PROVIDED RECORDS:
►

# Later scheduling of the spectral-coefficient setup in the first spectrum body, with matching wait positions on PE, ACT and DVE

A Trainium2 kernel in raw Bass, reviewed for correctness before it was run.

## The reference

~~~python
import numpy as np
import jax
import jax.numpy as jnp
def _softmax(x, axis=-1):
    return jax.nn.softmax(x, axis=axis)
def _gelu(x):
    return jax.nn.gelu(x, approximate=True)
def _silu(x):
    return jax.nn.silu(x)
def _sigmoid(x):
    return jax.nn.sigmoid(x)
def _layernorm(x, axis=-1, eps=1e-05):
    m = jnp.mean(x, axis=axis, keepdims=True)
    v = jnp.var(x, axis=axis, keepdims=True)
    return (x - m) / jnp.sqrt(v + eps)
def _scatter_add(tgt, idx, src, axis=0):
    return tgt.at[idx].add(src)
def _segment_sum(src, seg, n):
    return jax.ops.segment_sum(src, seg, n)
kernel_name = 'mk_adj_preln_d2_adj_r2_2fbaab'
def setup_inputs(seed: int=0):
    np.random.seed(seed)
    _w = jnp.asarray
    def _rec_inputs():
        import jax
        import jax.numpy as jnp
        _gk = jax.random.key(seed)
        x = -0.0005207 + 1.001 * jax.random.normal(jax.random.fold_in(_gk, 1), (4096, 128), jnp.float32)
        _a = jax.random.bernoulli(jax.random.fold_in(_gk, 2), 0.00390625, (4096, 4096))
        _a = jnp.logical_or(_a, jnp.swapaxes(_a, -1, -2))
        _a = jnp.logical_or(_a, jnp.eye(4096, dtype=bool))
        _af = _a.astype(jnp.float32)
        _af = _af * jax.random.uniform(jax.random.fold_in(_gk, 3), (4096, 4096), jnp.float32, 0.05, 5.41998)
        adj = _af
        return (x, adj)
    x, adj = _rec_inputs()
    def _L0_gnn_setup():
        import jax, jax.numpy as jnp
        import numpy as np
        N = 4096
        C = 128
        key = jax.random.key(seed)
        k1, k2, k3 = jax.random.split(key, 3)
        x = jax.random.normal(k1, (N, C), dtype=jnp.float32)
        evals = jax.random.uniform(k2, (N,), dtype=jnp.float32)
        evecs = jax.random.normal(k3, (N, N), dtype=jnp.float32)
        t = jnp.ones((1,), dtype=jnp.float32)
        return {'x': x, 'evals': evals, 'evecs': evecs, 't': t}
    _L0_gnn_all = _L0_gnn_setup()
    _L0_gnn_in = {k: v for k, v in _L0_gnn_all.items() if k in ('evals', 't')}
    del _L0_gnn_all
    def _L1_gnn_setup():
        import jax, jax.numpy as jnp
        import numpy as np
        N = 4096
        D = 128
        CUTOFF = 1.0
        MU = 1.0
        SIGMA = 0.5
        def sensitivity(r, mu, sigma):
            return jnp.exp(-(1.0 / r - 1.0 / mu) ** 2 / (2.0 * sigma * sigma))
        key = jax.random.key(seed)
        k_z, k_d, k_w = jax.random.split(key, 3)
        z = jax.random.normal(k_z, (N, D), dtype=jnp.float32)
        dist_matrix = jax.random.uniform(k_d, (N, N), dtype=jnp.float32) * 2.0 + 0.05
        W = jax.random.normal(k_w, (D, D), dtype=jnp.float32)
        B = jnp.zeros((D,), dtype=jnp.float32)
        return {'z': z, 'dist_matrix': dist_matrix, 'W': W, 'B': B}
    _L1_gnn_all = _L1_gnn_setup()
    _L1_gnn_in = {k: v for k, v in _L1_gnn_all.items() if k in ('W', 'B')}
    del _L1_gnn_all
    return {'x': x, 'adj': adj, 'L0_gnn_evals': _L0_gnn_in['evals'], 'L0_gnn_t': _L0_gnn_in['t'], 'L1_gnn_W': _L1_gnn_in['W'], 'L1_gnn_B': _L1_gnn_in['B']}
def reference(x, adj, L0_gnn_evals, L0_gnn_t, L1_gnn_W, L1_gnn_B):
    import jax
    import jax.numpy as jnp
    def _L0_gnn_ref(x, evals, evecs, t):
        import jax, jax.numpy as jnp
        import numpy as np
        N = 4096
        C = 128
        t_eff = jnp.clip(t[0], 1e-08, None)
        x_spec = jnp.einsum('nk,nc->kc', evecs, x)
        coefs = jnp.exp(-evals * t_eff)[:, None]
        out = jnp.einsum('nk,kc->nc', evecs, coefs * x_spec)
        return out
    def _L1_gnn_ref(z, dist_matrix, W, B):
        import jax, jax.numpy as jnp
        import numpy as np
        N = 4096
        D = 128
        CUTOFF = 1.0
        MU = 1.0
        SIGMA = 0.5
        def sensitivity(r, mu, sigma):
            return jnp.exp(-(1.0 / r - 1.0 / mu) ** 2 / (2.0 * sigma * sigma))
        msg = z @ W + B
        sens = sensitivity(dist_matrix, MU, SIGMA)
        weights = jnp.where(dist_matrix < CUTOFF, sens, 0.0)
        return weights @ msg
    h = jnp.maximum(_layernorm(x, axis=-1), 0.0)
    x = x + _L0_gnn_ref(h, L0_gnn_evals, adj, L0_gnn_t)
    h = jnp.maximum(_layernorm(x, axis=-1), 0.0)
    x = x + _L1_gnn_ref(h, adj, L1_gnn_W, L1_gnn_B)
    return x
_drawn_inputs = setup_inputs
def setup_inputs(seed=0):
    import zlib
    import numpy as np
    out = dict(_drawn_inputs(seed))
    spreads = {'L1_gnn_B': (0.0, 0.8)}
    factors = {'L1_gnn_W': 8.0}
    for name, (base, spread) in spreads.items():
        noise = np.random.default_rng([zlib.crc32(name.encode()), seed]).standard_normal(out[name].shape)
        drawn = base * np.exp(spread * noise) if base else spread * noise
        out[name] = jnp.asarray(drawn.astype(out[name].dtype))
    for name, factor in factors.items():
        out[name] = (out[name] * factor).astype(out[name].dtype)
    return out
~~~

◄

DIRECTIONS FOR THIS TASK:
Search the material for the string "astype" and show every line that has it.

SOLUTION TO THE EXERCISE:
        _af = _a.astype(jnp.float32)
        out[name] = jnp.asarray(drawn.astype(out[name].dtype))
        out[name] = (out[name] * factor).astype(out[name].dtype)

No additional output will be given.